Manitoba's children's advocate says an Indigenous teenager was left homeless and at risk for sexual exploitation when she asked social agencies for help in the weeks before she was found dead in a river but was told there were no beds available.

Daphne Penrose says in her report into the death of Tina Fontaine that social workers and others ignored multiple signs that the girl was spiralling downward and in danger.

"Throughout her life, Tina needed an array of services from child and family, education, victim support, law enforcement, health and mental-health systems," Penrose says in her report.

"At times, particularly in the final months of her life, some of these services were unavailable, not easily accessible, or ill-co-ordinated, which did not provide the supports and interventions she desperately needed."

Penrose makes five recommendations which she says need to be acted on quickly because children and youth are still facing the same risks and getting the same responses as Tina.

Tina, who was 15, left her home on the Sagkeeng First Nation to reconnect with her birth mother in Winnipeg in June 2014.

The girl's body was found wrapped in a duvet cover and weighed down by rocks in the Red River that August.

The highly anticipated report was released Tuesday on Tina's home reserve.

Her death renewed calls for a national inquiry into missing and murdered Indigenous women and inspired volunteer groups such as the Bear Clan Patrol, an Indigenous-led neighbourhood watch group.

Tina had interactions with child-welfare workers, police and the health system before she died.

"Every system failed her," Thelma Favel, Tina's great-aunt who raised her, said after Penrose delivered the report to her before it was officially released.

Favel said she is happy with the recommendations and family members hope the report will make sure no other children fall through the cracks.

Tina spent much of her childhood living with Favel at Sagkeeng.

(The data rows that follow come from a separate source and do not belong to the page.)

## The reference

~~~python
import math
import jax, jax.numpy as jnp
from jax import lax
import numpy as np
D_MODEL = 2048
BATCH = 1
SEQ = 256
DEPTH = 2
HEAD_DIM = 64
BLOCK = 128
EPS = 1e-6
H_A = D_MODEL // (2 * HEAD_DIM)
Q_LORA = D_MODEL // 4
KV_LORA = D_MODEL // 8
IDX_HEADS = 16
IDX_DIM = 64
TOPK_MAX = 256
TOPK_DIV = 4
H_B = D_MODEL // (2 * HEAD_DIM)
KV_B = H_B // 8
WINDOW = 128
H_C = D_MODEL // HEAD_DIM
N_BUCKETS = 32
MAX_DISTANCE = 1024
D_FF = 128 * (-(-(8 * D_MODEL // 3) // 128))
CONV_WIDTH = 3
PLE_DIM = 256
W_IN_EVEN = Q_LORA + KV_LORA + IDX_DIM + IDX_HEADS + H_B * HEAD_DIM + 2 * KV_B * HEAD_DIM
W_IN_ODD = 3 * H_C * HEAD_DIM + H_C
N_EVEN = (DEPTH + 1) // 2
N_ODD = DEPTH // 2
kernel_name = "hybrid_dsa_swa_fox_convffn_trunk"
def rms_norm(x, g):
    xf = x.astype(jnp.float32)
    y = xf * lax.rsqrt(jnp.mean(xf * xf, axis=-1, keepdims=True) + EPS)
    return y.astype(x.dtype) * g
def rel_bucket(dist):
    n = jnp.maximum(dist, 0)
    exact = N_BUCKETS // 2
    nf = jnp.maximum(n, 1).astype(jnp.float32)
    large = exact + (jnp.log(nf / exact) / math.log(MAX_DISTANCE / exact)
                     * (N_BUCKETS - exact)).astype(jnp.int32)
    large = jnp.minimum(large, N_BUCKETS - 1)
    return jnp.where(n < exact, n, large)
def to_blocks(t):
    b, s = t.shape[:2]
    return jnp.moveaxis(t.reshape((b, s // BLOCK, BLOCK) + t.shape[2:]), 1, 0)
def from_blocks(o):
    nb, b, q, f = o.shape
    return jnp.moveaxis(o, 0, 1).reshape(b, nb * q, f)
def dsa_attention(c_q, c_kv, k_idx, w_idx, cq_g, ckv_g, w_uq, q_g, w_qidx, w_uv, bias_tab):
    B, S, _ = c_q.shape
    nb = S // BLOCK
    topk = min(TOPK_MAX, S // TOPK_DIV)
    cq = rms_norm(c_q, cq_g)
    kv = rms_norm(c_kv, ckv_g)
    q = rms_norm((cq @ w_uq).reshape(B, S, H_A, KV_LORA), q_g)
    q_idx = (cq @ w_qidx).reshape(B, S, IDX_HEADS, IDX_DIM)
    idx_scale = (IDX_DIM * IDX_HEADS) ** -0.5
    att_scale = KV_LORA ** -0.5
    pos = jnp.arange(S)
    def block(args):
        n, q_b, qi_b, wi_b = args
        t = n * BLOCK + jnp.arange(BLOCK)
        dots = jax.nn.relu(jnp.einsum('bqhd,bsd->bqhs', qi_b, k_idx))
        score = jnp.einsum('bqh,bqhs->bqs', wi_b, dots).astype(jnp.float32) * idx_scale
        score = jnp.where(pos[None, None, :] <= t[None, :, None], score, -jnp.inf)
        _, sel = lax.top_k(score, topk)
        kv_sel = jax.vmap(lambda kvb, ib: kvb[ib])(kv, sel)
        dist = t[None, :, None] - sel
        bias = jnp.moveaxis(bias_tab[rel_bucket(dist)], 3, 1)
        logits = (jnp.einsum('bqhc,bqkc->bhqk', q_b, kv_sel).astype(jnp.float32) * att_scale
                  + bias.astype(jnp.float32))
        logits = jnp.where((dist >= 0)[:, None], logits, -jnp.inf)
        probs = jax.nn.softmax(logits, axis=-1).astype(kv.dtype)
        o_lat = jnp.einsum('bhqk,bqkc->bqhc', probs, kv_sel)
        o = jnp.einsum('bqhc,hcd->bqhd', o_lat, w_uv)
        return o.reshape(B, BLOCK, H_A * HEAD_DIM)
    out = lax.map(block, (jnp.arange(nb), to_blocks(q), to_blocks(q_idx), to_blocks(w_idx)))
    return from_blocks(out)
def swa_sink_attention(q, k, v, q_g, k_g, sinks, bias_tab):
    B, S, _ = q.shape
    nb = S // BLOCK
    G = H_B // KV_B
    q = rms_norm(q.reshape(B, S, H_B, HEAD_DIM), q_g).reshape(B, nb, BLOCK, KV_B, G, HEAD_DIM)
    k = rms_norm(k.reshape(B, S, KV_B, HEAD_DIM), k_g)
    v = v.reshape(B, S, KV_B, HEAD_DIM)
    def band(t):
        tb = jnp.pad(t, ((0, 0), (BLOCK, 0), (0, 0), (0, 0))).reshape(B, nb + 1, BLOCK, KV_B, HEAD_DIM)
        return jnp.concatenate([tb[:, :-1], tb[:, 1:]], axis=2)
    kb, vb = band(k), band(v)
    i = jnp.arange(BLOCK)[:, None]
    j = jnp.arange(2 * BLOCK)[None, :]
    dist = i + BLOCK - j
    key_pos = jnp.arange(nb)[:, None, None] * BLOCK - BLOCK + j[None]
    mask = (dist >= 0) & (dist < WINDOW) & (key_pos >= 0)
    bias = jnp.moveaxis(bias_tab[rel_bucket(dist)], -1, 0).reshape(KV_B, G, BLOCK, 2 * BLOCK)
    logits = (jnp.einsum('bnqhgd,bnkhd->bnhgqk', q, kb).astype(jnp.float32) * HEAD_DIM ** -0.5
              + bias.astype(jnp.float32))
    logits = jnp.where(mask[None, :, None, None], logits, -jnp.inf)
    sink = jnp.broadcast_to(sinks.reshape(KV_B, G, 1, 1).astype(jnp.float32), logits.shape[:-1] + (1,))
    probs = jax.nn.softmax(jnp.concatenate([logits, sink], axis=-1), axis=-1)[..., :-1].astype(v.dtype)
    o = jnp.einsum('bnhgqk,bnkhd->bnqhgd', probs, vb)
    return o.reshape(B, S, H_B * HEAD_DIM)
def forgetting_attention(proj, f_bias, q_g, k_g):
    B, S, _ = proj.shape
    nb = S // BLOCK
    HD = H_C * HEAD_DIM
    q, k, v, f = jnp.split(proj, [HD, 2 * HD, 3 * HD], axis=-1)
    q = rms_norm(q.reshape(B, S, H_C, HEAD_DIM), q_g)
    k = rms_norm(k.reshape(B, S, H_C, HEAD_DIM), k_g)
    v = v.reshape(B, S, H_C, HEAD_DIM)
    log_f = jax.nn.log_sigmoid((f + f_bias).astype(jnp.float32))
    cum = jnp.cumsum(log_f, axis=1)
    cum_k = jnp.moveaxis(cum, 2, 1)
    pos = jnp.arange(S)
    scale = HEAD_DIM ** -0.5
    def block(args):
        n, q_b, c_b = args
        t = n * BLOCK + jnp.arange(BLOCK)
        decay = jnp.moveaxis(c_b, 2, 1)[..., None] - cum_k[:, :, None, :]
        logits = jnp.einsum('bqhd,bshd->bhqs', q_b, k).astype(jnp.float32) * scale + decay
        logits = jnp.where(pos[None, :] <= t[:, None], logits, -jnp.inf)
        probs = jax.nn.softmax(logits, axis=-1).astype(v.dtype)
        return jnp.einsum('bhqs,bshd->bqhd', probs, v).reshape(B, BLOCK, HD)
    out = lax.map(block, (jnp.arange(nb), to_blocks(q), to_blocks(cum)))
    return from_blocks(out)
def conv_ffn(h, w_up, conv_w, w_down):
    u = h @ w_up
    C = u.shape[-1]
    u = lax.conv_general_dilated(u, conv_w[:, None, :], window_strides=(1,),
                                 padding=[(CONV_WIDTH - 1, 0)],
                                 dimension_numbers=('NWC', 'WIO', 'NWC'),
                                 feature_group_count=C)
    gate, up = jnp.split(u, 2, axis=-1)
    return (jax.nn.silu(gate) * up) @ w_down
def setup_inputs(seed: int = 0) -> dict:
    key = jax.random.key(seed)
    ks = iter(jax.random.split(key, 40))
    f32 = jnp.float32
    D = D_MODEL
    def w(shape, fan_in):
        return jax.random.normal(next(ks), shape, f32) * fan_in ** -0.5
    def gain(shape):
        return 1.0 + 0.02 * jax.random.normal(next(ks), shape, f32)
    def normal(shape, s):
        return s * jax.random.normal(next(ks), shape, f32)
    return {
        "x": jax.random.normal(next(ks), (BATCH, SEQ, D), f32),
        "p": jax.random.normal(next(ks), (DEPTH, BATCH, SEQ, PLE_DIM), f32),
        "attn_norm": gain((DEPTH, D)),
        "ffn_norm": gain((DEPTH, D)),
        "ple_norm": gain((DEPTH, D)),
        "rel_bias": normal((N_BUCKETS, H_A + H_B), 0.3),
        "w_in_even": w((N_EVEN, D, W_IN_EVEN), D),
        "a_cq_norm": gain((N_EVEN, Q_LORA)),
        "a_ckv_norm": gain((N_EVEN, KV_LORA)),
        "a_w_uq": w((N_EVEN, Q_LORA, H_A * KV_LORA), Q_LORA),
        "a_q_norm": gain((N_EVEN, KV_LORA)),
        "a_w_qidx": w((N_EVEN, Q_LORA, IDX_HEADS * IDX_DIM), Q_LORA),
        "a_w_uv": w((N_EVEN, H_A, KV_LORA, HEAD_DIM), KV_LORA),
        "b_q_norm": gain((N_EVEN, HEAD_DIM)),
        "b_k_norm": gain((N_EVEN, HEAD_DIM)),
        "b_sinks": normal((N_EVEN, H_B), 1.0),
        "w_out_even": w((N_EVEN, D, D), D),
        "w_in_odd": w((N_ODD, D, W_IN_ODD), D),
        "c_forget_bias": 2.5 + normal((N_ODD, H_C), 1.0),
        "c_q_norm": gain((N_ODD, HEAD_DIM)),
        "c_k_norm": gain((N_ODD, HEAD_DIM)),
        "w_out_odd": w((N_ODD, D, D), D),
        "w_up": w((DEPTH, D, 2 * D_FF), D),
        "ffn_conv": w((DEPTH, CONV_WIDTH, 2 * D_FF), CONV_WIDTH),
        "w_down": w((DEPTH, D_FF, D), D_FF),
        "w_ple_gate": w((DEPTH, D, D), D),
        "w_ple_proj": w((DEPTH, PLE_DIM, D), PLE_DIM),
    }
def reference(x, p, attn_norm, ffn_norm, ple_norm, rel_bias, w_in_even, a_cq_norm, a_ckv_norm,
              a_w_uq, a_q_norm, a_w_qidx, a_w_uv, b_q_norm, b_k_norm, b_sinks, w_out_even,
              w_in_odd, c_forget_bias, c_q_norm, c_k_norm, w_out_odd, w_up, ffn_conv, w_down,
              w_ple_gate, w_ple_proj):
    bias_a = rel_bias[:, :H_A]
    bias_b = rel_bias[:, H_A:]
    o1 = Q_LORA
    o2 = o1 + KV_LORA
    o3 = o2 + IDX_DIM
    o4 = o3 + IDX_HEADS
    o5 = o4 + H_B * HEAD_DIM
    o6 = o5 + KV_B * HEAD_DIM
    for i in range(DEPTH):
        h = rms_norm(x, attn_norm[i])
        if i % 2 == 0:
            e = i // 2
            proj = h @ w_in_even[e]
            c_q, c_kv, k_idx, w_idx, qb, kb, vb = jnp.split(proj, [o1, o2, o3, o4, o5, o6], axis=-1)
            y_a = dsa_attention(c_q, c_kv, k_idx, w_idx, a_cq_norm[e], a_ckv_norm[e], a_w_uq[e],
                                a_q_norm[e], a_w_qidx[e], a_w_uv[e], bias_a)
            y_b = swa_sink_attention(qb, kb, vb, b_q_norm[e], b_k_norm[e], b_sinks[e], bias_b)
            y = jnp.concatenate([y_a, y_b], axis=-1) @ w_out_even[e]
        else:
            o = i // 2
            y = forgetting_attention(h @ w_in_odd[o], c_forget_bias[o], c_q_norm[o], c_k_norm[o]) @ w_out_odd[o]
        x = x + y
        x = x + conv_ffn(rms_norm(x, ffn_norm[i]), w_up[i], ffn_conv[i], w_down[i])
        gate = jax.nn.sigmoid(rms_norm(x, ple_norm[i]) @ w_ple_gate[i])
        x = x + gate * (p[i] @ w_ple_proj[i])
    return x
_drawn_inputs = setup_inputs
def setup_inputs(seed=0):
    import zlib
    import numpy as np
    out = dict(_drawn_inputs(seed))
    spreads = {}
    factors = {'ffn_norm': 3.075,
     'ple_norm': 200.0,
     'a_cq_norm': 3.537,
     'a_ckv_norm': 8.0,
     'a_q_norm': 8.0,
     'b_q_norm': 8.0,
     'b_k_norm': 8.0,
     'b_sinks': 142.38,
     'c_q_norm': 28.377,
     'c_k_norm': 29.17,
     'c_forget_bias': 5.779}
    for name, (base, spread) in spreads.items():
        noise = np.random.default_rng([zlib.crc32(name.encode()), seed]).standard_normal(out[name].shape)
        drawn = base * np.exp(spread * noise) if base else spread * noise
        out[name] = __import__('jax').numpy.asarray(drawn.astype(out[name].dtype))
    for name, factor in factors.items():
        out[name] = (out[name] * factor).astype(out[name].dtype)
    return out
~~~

But the teen struggled to cope after her father, Eugene Fontaine, was beaten to death in 2011. Two men pleaded guilty to manslaughter and victim impact statements at their trial described how Tina drifted away from the people closest to her after his death.

Favel remembers Tina as kind, funny and healthy, weighing more than 100 pounds when she left for the city. Her body weighed 72 pounds when it was pulled from the river.

During the second-degree murder trial for Raymond Cormier — the man acquitted last year in Tina's death — court heard details about what happened in the weeks after she left the First Nation.

The teenager was placed in a hotel by social workers. She spent time on the streets and was sexually exploited. She was also treated at a hospital, interacted with police and called 911.

There were still many questions after the trial about what happened to Tina. Favel said some of those answers can be found in the advocate's report.

"I'm just happy the way they wrote it, that they investigated and everything."